A similar logic motivates “Shakespeare’s Montaigne: The Florio Translation of the Essays (NYRB Classics: 418 pp., $17.95 paper), edited by Stephen Greenblatt and Peter G. Platt. Montaigne, of course, was the progenitor of the essay (or essai, in his coinage, French for try, or attempt), and as Greenblatt illustrates in a deft introduction, he was an influence on Shakespeare’s writings, particularly “The Tempest.”

Although Shakespeare was not unfamiliar with French culture, the Montaigne he read, Greenblatt notes, was the 1603 translation by John Florio. The selections in “Shakespeare’s Montaigne,” then, “in their rich Elizabethan idiom and wildly inventive turns of phrase, constitute the way Montaigne spoke to Renaissance England.”
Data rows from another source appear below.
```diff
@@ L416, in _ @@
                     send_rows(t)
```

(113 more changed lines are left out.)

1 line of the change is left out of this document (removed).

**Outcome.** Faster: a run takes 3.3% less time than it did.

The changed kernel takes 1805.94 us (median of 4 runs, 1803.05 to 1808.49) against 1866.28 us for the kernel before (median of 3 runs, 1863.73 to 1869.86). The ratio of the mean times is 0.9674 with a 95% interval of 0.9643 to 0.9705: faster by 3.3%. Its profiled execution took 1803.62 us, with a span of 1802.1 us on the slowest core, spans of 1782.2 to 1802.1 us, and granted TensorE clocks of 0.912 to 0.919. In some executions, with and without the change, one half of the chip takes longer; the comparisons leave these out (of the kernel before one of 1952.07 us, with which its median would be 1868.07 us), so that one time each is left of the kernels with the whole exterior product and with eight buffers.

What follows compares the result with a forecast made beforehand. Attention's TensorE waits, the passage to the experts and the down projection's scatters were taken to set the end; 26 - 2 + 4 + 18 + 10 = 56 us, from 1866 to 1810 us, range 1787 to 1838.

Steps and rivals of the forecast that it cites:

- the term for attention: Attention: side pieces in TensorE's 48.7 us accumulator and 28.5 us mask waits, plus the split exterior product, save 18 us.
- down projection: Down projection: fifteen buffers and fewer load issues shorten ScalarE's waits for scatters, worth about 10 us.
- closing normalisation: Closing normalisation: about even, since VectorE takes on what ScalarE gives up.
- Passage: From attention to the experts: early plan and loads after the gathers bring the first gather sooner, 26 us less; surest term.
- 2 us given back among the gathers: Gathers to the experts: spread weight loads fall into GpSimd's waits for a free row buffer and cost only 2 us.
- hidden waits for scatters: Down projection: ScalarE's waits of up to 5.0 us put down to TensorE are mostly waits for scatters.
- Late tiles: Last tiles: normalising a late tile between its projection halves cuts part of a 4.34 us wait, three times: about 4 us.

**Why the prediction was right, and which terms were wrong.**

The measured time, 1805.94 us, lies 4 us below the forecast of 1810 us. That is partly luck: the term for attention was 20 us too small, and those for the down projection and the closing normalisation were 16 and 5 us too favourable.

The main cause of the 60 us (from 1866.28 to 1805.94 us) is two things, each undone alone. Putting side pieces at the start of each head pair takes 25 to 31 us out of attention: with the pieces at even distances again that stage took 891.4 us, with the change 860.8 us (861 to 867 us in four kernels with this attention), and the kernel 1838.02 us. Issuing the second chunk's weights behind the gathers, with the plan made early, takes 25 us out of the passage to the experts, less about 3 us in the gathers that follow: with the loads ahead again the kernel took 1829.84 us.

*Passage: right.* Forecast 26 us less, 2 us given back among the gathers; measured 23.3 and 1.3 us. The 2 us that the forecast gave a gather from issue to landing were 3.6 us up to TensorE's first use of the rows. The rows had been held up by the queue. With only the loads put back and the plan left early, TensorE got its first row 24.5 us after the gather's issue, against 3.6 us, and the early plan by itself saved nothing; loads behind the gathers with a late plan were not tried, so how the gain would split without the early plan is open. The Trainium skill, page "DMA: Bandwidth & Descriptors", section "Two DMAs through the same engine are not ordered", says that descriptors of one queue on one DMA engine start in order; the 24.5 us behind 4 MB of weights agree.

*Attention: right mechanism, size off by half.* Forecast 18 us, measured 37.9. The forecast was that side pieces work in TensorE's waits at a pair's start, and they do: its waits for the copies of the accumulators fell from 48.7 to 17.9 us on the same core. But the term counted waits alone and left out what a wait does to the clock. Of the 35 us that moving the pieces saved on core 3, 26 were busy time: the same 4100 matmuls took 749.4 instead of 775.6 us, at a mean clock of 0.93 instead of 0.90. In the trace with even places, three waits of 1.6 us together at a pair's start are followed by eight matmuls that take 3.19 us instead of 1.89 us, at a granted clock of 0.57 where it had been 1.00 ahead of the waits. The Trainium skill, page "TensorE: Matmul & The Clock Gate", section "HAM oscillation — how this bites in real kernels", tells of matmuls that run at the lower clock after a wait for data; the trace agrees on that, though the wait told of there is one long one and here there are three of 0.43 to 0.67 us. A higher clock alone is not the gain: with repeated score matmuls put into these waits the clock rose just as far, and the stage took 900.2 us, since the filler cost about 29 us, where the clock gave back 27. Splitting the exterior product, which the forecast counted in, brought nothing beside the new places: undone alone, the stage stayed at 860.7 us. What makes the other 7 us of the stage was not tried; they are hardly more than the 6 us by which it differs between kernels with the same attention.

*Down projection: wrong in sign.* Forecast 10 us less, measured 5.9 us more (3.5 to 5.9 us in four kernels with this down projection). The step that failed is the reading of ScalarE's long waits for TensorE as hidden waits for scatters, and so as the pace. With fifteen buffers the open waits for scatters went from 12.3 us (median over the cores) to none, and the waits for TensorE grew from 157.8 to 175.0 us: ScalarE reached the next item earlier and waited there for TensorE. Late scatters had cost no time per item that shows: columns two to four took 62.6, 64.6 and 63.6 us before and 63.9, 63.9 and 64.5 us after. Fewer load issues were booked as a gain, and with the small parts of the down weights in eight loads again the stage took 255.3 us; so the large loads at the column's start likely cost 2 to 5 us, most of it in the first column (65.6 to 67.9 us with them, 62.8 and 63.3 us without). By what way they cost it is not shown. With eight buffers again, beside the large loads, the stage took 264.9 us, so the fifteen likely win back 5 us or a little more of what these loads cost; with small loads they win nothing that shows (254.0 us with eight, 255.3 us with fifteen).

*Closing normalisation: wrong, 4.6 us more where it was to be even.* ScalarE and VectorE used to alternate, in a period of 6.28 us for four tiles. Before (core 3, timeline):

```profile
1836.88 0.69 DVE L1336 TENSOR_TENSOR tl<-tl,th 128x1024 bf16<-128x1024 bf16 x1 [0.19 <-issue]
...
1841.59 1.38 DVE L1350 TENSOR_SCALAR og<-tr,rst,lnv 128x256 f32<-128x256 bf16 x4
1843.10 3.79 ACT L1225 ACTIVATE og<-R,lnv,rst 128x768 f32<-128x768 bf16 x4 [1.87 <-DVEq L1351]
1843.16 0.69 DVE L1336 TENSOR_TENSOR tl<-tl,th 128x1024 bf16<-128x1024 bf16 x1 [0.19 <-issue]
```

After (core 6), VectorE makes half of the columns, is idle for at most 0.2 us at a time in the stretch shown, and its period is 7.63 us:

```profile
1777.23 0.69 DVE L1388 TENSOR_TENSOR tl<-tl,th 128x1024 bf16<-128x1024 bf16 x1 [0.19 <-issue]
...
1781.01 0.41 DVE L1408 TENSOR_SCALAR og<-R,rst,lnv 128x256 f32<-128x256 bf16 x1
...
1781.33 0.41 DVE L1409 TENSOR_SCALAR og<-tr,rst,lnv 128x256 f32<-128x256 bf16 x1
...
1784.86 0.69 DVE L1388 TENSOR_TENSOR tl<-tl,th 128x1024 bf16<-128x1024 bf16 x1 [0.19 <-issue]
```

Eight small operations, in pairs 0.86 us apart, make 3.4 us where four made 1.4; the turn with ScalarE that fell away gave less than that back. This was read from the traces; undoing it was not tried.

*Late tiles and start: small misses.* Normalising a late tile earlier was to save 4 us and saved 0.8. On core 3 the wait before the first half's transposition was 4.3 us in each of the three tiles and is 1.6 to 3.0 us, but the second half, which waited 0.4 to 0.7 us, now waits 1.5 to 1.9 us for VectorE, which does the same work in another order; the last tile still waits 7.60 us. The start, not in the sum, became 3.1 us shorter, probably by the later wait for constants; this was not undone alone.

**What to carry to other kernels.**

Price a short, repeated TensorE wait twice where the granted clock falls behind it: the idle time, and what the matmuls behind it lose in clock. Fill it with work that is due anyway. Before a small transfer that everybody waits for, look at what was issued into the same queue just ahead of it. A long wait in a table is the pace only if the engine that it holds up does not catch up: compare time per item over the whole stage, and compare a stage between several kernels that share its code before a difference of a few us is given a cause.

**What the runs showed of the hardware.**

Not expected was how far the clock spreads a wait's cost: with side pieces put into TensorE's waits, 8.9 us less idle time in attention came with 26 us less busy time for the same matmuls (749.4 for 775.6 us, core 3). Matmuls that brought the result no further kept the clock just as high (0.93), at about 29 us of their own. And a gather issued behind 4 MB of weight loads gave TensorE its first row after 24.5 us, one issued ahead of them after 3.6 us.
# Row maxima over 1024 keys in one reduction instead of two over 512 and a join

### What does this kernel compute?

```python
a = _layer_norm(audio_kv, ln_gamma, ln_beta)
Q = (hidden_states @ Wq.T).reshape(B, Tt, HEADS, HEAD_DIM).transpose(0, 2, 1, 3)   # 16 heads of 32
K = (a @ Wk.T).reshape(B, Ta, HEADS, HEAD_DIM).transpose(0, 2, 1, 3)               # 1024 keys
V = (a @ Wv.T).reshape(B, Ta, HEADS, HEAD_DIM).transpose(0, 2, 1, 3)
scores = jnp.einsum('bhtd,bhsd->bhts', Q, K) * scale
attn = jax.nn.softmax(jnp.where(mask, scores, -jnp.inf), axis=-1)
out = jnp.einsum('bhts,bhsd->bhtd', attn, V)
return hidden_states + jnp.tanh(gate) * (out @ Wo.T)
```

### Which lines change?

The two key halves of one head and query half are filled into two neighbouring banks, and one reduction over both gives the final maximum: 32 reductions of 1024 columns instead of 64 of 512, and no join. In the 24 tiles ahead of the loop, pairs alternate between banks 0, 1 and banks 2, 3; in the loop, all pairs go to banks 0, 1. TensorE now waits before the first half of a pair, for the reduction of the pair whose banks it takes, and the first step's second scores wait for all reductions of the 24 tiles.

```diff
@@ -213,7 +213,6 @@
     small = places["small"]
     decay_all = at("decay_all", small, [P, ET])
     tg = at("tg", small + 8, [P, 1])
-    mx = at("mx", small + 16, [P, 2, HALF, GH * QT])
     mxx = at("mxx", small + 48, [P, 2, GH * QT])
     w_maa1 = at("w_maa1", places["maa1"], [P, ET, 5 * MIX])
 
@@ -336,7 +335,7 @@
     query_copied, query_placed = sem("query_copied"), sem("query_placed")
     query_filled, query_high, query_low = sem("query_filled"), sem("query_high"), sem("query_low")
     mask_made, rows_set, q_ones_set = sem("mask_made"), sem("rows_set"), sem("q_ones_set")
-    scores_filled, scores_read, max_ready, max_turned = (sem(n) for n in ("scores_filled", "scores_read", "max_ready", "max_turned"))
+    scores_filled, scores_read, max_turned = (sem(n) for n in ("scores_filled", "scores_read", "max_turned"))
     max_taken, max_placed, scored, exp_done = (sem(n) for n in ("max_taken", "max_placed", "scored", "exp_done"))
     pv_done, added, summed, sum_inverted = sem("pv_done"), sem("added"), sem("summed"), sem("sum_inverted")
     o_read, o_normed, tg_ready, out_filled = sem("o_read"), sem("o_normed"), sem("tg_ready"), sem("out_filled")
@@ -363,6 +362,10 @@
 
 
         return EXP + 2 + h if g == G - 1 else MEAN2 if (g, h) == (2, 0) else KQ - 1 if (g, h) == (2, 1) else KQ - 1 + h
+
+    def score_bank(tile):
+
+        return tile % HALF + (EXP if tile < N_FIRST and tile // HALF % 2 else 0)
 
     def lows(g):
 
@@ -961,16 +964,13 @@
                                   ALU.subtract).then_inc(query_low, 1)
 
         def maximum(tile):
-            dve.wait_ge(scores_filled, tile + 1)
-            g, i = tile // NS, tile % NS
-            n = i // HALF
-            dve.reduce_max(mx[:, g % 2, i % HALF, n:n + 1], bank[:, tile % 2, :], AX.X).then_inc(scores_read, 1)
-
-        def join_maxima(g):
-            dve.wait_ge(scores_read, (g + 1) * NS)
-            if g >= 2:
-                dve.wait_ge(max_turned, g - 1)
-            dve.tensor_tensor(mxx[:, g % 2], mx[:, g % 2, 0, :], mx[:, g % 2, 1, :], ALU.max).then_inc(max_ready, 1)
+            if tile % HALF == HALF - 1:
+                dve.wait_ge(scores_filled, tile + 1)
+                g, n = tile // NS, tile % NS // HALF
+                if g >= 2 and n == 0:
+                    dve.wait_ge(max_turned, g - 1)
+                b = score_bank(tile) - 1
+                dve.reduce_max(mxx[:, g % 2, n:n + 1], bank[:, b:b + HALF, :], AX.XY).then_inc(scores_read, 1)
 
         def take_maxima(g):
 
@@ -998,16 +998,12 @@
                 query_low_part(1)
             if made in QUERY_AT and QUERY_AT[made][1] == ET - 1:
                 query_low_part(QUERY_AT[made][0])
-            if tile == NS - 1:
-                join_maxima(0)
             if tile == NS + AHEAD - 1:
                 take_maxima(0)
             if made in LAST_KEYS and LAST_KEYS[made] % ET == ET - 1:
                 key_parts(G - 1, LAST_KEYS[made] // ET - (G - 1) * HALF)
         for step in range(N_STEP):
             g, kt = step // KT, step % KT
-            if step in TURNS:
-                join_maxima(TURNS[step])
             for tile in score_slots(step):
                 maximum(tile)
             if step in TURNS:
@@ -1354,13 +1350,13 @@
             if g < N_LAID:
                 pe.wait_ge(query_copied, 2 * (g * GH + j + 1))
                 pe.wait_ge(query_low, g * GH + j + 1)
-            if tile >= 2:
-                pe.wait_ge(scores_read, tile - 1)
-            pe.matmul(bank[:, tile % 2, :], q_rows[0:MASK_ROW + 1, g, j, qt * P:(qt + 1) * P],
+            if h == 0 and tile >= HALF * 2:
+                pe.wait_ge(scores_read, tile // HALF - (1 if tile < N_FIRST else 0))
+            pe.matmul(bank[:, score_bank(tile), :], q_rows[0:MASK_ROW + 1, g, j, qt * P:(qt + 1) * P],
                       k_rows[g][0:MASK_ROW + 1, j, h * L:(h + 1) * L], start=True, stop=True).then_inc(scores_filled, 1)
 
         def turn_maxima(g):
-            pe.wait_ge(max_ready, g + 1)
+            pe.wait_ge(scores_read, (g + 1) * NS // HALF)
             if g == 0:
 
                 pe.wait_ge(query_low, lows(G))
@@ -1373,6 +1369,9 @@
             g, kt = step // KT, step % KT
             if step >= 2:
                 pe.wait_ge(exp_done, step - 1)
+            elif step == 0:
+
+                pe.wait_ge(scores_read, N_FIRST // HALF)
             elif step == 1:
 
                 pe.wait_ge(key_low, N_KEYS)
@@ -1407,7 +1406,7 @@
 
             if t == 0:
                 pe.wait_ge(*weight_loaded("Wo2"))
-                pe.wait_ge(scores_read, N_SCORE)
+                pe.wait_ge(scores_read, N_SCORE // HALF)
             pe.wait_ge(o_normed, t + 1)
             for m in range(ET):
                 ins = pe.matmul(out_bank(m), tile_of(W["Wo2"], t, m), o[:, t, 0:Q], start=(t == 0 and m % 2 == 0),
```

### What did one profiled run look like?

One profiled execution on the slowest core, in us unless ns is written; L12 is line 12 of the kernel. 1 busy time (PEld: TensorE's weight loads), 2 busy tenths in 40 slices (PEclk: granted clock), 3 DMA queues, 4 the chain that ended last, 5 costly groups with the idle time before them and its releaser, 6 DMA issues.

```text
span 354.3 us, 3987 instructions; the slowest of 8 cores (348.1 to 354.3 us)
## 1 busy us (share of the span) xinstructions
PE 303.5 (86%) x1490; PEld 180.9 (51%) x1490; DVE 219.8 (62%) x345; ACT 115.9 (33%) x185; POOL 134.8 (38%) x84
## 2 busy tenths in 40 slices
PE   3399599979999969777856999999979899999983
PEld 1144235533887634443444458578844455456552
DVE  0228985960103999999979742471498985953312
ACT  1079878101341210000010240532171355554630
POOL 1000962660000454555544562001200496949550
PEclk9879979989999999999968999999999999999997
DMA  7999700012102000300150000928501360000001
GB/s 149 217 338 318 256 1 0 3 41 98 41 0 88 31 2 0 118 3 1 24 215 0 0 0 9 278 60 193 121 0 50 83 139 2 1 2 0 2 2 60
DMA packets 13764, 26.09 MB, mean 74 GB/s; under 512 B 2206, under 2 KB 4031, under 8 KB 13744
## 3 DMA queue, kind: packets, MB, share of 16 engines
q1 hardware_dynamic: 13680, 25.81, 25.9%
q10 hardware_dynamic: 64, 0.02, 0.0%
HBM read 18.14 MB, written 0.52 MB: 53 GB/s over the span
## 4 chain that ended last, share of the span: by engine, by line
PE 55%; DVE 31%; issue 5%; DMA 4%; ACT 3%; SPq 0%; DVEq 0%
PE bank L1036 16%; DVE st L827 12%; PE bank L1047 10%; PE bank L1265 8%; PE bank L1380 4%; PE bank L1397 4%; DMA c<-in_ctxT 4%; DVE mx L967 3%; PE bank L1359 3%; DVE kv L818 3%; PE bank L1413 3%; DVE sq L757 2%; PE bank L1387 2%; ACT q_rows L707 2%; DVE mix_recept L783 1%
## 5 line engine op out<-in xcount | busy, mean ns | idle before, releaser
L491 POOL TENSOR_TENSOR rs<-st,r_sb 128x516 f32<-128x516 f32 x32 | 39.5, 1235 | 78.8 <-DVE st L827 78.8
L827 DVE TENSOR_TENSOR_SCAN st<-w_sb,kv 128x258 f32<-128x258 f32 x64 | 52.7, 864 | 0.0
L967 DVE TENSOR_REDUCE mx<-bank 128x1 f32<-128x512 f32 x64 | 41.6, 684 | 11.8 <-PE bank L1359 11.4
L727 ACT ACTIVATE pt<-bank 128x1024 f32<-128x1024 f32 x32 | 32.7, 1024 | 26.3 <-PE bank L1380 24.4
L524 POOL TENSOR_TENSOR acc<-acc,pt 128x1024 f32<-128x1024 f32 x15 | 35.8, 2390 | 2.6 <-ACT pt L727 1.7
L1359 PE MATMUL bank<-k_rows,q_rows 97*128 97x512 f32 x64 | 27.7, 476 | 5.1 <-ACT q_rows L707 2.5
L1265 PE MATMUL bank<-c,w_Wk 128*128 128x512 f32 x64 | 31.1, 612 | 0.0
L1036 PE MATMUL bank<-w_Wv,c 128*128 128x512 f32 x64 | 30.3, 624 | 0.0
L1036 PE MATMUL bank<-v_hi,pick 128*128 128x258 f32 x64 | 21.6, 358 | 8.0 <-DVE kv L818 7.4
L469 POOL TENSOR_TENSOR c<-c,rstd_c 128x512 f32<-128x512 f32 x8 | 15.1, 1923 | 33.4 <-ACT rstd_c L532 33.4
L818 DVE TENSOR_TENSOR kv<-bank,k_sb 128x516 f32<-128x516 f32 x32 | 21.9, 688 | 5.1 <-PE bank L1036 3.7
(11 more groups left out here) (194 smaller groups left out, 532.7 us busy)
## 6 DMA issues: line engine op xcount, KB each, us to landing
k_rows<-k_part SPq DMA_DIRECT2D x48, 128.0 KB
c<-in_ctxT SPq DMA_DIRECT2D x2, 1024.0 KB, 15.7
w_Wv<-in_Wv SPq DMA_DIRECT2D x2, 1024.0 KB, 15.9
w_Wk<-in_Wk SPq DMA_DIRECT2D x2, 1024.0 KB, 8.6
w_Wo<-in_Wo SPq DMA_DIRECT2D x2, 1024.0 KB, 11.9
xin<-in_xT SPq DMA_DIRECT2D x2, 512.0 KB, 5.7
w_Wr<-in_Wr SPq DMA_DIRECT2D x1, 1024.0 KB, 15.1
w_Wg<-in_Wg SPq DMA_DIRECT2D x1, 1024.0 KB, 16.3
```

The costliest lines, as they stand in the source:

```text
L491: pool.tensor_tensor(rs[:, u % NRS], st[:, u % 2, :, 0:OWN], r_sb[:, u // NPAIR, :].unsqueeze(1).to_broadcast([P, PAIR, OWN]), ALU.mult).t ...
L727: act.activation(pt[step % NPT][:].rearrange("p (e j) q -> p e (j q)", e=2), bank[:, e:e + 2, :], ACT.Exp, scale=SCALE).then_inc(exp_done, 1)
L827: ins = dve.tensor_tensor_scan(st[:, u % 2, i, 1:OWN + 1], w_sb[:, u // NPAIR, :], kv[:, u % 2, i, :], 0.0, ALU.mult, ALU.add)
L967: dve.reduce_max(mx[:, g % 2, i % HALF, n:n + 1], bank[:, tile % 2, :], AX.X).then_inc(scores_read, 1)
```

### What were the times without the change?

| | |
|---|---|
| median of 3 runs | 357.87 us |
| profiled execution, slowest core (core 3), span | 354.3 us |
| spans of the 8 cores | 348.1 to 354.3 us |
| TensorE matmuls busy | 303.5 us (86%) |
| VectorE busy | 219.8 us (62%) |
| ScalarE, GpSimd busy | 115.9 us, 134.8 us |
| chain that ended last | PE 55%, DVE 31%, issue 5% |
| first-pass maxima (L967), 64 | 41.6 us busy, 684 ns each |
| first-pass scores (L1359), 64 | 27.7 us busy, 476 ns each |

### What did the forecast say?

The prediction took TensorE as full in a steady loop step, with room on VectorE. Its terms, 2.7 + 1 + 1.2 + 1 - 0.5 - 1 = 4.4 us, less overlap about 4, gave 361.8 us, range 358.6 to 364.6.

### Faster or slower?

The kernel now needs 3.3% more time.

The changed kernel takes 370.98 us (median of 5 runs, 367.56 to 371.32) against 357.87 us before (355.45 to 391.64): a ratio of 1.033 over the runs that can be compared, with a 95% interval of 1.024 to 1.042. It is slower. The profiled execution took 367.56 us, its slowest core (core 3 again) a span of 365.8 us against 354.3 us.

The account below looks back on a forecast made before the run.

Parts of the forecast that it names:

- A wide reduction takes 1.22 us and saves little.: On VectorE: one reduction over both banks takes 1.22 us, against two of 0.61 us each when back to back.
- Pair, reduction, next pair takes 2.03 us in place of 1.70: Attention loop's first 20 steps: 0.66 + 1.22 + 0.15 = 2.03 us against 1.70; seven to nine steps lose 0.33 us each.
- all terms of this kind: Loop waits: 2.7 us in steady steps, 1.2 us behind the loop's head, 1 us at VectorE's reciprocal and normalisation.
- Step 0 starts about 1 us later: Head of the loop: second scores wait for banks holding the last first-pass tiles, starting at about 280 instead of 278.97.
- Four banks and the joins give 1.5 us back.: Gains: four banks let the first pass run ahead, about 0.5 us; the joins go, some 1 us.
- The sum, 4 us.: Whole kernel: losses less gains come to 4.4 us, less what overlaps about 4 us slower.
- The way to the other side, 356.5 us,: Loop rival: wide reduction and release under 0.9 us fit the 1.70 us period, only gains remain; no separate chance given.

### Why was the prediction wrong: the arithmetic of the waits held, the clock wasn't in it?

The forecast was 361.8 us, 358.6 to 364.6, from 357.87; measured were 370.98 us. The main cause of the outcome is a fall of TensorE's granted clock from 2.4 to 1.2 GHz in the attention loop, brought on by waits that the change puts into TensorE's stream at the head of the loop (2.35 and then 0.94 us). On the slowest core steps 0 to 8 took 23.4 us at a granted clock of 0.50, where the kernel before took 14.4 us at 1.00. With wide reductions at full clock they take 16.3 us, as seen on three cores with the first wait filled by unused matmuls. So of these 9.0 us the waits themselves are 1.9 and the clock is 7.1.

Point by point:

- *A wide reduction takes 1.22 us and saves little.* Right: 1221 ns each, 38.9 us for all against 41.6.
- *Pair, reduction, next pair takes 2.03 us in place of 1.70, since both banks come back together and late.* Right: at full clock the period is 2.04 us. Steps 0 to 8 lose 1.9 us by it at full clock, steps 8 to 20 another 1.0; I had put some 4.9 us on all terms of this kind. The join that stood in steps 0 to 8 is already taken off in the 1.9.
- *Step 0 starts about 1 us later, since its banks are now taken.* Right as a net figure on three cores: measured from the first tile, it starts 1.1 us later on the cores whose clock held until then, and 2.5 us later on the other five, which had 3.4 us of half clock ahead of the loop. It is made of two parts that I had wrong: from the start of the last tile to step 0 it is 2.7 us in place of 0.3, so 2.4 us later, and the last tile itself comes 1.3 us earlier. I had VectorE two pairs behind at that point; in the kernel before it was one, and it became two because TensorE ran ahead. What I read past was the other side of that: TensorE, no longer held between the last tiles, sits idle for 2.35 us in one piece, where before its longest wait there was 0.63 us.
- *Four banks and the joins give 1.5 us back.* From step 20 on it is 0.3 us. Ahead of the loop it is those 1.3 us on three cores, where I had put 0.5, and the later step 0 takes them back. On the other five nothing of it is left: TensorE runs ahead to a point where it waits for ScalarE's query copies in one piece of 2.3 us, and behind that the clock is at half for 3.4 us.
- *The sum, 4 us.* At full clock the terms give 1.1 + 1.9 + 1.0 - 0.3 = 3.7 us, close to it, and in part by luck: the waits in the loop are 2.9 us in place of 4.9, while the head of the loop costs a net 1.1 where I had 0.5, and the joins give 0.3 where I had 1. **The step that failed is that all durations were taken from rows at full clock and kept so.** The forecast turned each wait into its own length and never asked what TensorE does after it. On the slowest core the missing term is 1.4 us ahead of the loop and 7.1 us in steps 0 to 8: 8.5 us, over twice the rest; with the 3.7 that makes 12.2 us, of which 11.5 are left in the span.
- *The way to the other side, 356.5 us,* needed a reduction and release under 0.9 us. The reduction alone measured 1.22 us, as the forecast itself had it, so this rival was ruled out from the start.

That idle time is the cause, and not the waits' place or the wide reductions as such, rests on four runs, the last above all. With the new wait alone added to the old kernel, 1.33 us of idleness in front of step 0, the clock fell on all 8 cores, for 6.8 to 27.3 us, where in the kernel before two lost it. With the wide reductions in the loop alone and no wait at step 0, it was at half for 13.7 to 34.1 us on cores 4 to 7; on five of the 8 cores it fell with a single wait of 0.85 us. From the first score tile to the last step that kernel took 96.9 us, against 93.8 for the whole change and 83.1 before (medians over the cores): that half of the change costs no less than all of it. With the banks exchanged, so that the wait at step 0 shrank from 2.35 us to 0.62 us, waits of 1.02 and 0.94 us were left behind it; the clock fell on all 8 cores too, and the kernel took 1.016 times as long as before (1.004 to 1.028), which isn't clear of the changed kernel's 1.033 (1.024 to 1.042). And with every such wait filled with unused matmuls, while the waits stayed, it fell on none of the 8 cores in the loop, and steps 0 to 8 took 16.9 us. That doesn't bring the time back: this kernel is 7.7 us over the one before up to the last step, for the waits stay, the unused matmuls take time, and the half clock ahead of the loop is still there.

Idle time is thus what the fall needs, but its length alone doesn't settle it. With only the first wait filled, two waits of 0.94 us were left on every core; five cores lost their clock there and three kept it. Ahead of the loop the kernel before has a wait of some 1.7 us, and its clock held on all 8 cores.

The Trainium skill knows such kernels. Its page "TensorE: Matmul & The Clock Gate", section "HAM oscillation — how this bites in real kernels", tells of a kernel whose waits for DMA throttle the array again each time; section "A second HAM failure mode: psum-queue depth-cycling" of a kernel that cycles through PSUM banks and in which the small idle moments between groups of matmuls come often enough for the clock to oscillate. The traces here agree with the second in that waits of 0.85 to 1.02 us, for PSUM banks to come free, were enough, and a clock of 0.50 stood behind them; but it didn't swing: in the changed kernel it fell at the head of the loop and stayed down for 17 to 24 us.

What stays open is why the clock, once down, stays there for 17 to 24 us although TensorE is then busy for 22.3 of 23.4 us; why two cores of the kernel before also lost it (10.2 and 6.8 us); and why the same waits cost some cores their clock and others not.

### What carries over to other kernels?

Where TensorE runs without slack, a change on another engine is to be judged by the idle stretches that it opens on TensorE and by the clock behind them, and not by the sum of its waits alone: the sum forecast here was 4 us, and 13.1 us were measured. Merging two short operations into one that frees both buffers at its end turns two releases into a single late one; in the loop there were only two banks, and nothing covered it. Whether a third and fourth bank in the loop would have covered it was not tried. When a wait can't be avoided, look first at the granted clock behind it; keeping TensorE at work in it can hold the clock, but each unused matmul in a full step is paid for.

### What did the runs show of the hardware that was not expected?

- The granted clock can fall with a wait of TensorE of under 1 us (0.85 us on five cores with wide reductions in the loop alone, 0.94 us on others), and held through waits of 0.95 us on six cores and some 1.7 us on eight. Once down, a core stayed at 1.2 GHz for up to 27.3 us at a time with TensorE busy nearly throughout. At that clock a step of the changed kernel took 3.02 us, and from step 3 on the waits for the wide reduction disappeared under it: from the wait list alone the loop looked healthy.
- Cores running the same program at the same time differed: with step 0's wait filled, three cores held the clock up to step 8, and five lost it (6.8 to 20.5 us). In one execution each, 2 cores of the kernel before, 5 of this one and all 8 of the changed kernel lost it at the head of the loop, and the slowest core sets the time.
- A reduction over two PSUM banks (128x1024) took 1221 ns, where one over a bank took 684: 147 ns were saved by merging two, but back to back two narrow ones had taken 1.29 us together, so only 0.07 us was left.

Why is that important? Most particularly, it showcases the relationship of writing to reading, the fact that writers are (or should be) reading all the time. “A writer,” in Saul Bellow’s famous formulation, “is a reader moved to emulation,” and this was as true of Shakespeare as it was of anyone.

By understanding what he was reading, we get a better sense of his place in the trajectory, the conversation, the ongoing dialogue in which we all participate to this day. That is Shakespeare’s true legacy, his sense of engagement, which is why, on his 450th birthday, his work remains so relevant, attuned as it is to the most essential human concerns.